Vladimir Nabokov, Lettres à Véra. Édition établie par Olga Voronina et Brian Boyd. Trad. du russe et de l’anglais par Laure Troubetzkoy. Fayard, 785 p., 36 €


La part manquante, ce sont les lettres de Véra à son mari, que celle-ci, par pudeur ou pour toute autre raison, a détruites. Aucune n’a subsisté, mais celles de Nabokov s’adressant à Véra suffisent à laisser imaginer qui fut la femme qui a partagé sa vie, soutenu son œuvre et suscité chez lui une telle inventivité, un tel charme et cette tendresse absolue dont chacune de ses lettres se fait la messagère, du premier au dernier jour de leur vie commune.

Nulle lassitude, nul relâchement dans l’expression merveilleusement fantaisiste de l’amour qu’il porte à sa femme. Jusqu’au bout, elle sera sa « vie adorée », sa « chère petite chérie », son « amour multicolore », son « grand ciel rose », et ses lettres seront ponctuées, au milieu d’une phrase, de « je t’aime » sur lequel s’enchaîne la suite de son récit. Véra, de son côté, écrit peu. À la vitalité limpide de ces lettres s’accroche parfois le nuage d’un léger reproche sur son silence, mais il glisse aussitôt et enchaîne sur un épisode, souvent cocasse, de sa vie, sur une facétie destinée à la faire rire : « Je me sens mirablement bien (j’avais mon fume-cigarette dans la bouche) – je me sens admirablement bien, je fume moins parce que c’est interdit dans la plupart des locaux » (New York, 19 mars 1941).

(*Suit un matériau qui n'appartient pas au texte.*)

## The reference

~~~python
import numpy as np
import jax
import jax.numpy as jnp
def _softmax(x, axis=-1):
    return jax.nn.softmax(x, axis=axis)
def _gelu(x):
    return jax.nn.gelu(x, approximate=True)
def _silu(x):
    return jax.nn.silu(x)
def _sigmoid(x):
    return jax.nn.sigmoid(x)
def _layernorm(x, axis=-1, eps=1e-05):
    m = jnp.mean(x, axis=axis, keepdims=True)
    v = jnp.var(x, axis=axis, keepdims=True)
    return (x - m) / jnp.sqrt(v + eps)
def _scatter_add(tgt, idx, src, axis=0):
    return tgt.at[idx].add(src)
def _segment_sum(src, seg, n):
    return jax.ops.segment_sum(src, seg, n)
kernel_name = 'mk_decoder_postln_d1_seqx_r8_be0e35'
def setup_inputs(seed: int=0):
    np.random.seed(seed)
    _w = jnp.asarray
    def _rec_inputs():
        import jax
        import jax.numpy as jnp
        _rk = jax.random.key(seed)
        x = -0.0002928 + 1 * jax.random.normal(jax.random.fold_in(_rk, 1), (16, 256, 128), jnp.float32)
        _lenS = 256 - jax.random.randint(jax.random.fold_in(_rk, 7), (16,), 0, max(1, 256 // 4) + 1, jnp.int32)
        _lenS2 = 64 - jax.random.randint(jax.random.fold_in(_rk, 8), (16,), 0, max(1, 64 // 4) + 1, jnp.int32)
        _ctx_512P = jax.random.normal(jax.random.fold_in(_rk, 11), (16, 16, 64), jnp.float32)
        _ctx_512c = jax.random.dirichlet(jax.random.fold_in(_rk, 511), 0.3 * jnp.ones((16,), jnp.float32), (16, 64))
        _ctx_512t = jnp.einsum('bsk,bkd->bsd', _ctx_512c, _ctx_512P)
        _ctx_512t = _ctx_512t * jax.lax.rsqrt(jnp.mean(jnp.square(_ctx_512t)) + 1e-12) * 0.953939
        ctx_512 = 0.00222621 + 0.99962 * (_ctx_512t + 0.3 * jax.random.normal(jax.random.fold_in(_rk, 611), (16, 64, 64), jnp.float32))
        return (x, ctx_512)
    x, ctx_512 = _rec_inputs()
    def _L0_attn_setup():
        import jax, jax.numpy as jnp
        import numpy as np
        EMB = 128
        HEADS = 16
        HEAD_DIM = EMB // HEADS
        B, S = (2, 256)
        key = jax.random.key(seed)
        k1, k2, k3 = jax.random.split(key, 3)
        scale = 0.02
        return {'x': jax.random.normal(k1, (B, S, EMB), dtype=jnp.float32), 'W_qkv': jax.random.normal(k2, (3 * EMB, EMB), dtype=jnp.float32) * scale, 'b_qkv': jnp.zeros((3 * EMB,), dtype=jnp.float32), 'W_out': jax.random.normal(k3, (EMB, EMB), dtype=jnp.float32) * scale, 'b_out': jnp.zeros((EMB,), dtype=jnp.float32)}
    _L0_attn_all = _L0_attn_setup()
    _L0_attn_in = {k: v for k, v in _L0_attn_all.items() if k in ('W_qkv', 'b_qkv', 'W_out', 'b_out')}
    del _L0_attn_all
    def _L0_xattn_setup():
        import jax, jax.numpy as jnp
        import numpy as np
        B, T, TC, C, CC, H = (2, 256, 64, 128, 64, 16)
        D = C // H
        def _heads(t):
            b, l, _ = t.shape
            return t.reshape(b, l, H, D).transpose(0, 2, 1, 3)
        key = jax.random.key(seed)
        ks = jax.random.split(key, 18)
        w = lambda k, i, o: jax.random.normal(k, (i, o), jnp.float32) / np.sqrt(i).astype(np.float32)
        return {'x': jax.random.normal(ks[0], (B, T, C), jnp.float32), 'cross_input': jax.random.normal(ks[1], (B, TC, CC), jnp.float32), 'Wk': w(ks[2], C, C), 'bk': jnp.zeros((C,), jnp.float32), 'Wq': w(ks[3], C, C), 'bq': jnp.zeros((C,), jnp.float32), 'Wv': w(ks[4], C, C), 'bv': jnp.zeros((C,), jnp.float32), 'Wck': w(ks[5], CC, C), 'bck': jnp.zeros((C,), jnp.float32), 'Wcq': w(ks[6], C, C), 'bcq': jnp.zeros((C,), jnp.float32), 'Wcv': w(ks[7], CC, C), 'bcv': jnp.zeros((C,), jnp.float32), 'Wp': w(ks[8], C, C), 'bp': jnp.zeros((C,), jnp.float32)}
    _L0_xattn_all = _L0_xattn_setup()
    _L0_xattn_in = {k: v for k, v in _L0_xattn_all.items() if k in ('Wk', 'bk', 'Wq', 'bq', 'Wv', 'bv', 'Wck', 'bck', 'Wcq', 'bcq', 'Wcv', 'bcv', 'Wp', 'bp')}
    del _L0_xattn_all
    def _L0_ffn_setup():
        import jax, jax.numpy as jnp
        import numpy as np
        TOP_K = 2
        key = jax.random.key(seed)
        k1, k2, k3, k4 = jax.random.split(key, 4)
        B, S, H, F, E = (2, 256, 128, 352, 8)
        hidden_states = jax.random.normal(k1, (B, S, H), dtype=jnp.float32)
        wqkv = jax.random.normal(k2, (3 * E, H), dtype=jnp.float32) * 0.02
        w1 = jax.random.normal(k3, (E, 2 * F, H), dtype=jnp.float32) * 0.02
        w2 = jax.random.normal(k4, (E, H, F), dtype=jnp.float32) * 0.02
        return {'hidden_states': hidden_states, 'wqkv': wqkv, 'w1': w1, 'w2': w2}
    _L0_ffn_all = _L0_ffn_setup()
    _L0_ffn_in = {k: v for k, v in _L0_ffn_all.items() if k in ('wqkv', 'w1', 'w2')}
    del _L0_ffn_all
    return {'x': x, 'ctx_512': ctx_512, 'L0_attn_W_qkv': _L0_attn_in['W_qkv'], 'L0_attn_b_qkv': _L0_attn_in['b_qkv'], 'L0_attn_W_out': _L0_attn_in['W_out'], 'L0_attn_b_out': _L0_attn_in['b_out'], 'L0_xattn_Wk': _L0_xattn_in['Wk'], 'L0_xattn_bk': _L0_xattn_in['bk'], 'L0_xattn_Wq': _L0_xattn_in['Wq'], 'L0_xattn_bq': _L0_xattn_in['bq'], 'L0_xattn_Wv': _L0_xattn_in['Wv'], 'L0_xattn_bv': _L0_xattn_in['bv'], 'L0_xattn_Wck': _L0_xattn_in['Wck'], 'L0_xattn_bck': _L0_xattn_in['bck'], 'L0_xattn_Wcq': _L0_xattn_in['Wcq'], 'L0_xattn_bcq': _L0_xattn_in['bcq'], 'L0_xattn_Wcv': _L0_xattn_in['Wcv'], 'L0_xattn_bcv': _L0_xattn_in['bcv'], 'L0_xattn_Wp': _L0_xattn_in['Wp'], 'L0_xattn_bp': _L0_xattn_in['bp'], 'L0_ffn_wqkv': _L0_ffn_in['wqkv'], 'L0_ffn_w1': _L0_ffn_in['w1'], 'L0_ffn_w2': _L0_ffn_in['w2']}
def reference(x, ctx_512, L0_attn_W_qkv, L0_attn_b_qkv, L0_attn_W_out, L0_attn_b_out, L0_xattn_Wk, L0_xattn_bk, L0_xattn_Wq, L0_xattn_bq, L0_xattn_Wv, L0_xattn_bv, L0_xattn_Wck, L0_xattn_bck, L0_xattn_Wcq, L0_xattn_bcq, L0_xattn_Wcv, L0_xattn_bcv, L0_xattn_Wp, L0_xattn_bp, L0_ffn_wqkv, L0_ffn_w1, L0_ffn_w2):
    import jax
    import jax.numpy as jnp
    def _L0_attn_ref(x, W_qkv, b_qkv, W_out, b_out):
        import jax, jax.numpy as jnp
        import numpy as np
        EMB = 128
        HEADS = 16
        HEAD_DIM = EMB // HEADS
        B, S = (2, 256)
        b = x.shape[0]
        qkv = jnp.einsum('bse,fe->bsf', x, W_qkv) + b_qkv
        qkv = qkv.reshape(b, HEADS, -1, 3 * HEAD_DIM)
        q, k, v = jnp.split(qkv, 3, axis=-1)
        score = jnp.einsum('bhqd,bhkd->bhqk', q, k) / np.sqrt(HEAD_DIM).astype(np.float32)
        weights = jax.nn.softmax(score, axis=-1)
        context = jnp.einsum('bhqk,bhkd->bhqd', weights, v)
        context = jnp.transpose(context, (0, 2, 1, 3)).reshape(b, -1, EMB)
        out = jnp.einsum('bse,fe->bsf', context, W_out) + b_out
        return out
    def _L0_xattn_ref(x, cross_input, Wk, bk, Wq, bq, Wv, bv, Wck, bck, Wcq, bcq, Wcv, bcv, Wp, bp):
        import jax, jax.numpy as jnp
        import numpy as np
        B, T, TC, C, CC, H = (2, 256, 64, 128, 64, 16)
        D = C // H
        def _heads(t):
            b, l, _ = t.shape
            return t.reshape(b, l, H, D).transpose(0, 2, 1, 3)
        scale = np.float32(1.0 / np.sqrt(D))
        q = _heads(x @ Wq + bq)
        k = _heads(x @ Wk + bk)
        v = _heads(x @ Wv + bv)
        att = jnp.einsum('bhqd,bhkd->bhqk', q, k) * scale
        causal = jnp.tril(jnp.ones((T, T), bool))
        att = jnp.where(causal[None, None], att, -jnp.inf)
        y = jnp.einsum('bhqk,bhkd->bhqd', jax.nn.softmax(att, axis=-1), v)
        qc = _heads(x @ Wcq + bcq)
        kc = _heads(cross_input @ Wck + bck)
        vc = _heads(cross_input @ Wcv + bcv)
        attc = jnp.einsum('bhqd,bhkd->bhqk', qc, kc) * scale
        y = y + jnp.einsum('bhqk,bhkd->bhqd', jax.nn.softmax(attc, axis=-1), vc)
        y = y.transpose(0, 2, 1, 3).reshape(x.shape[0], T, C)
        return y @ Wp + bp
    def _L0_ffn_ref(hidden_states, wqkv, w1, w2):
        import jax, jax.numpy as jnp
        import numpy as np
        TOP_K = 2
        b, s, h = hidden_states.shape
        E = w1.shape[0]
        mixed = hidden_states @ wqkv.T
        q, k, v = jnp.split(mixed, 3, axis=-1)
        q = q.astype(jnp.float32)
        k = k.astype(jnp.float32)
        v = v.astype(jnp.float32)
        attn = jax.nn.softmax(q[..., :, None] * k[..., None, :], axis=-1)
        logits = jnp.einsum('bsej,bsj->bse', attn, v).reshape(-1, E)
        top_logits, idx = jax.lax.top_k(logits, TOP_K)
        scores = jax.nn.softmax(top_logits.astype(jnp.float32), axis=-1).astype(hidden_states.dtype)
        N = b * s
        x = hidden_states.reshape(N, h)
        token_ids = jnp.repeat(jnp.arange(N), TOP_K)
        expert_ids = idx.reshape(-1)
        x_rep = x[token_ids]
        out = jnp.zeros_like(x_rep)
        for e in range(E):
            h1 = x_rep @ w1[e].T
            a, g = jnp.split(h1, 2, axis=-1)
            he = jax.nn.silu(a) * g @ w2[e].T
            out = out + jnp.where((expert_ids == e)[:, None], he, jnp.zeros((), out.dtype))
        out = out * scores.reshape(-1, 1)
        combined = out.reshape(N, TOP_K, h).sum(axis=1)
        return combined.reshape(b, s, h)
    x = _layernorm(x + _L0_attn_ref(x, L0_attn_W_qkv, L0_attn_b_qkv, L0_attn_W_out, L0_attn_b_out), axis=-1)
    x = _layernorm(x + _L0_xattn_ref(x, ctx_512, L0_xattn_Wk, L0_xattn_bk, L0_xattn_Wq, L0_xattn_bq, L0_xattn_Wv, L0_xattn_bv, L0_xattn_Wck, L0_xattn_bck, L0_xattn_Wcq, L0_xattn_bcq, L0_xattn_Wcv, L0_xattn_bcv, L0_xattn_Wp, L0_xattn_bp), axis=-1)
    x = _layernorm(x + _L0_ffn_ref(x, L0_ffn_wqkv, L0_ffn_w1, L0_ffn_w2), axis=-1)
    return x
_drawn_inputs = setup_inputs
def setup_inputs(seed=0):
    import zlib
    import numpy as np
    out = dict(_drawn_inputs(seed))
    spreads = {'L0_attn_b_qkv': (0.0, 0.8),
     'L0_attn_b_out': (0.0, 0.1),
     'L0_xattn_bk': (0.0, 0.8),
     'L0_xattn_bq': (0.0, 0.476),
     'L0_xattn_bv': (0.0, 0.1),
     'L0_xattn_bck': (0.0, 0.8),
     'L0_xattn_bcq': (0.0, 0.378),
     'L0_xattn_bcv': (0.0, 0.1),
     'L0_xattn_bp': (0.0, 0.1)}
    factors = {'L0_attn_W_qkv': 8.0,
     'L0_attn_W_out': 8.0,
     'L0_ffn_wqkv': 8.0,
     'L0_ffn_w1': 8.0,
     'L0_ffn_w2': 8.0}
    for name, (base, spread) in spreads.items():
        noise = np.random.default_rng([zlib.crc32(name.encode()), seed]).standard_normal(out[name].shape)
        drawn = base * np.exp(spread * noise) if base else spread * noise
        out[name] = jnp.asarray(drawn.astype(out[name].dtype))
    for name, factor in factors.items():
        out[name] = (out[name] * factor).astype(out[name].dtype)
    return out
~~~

Vladimir Nabokov, Lettres à Véra

Vladimir Nabokov est né à Saint-Pétersbourg en 1899. Il a émigré avec sa famille en 1920 à Berlin où se sont retrouvés de nombreux réfugiés russes à la suite du coup d’État bolchevique de 1917. Un drame marque les premières années berlinoises de la famille. En mars 1922, le père, Vladimir Dmitrievitch Nabokov, fondateur du quotidien libéral russe Roul dans lequel son fils publie ses premiers textes sous le nom de V. Sirine, est assassiné par des Russes d’extrême droite. Sa mère se réfugie alors à Prague avec ses autres enfants, tandis que Vladimir termine ses études à Cambridge. Il se marie avec Véra Slonim le 15 avril 1925. Une première longue séparation a lieu en 1926. Véra, amaigrie et déprimée, doit passer deux mois dans une maison de santé dans la Forêt-Noire. Vladimir promet de lui écrire chaque jour le récit détaillé de sa vie quotidienne : « Minou, mon M-mi-inou, Voilà, ce premier jour sans toi est passé. Il est maintenant neuf heures moins le quart. Je t’écrirai toujours à cette heure-ci. À chaque fois, je choisirai une appellation différente – seulement je ne sais pas s’il y aura assez de petits noms. Il faudra sans doute en inventer quelques-uns. Des petits épistolarions » (2 juin 1926). Et en matière d’inventivité, Nabokov n’est jamais à court, commençant chaque fois sa lettre par un nouveau surnom charmant. « Bonjour, ma verdelette, Mon amour et mon bonheur, mon tout-en-une. » Il lui décrit sa vie dans les moindres détails, repas compris, habillement, décor de sa chambre, journées sportives au bord du lac, excursions avec son élève, longues heures d’écriture. Il encourage aussi Véra à patienter dans la maison de repos où elle s’ennuie. Il glisse dans ses lettres des dessins, des énigmes, des petits jeux, des mots croisés, des réflexions : « Le comble de l’ignorance : croire que curriculum est le petit nom du comte de Witte » (3 juillet 1926). Il l’apaise et la fait rire. « Quant à toi, mon petit moineau, ne sois pas trop fâchée contre la pluie. Tu comprends, elle est obligée de tomber, elle ne peut pas s’en empêcher – ce n’est pas de sa faute : elle ne sait pas tomber vers le haut » (15 juin 1926).

En cinquante ans de vie commune, il y aura peu de séparations, un mois par ci, deux mois par là, et lorsque celles-ci surviendront, pour les besoins de la promotion de son œuvre, à Londres et à Paris, ou pour des tournées de conférences, pour des cours dans le New Hampshire, les longues lettres détaillées et quotidiennes ne se départiront jamais de ce ton d’adoration fervente sublimée par l’humour. Lorsque leur fils Dmitri naît en 1934, les lettres s’agrémentent de petits dessins et de tendres messages destinés à l’enfant. Les lettres accompagnent ses déplacements et informent du succès que rencontre très tôt le jeune écrivain. Elles reflètent aussi les difficultés financières constantes, ses ennuis de santé (une intoxication alimentaire, de l’eczéma qui le torture), les problèmes de visas et de permis de séjour, et l’ardent désir de s’éloigner de l’Allemagne et de la langue allemande : « Comme je suis heureux que nous en ayons enfin terminé avec l’Allemagne. Jamais, jamais, jamais je n’y retournerai. Qu’elle soit maudite, cette froide engeance » (Paris, 10 mai 1937).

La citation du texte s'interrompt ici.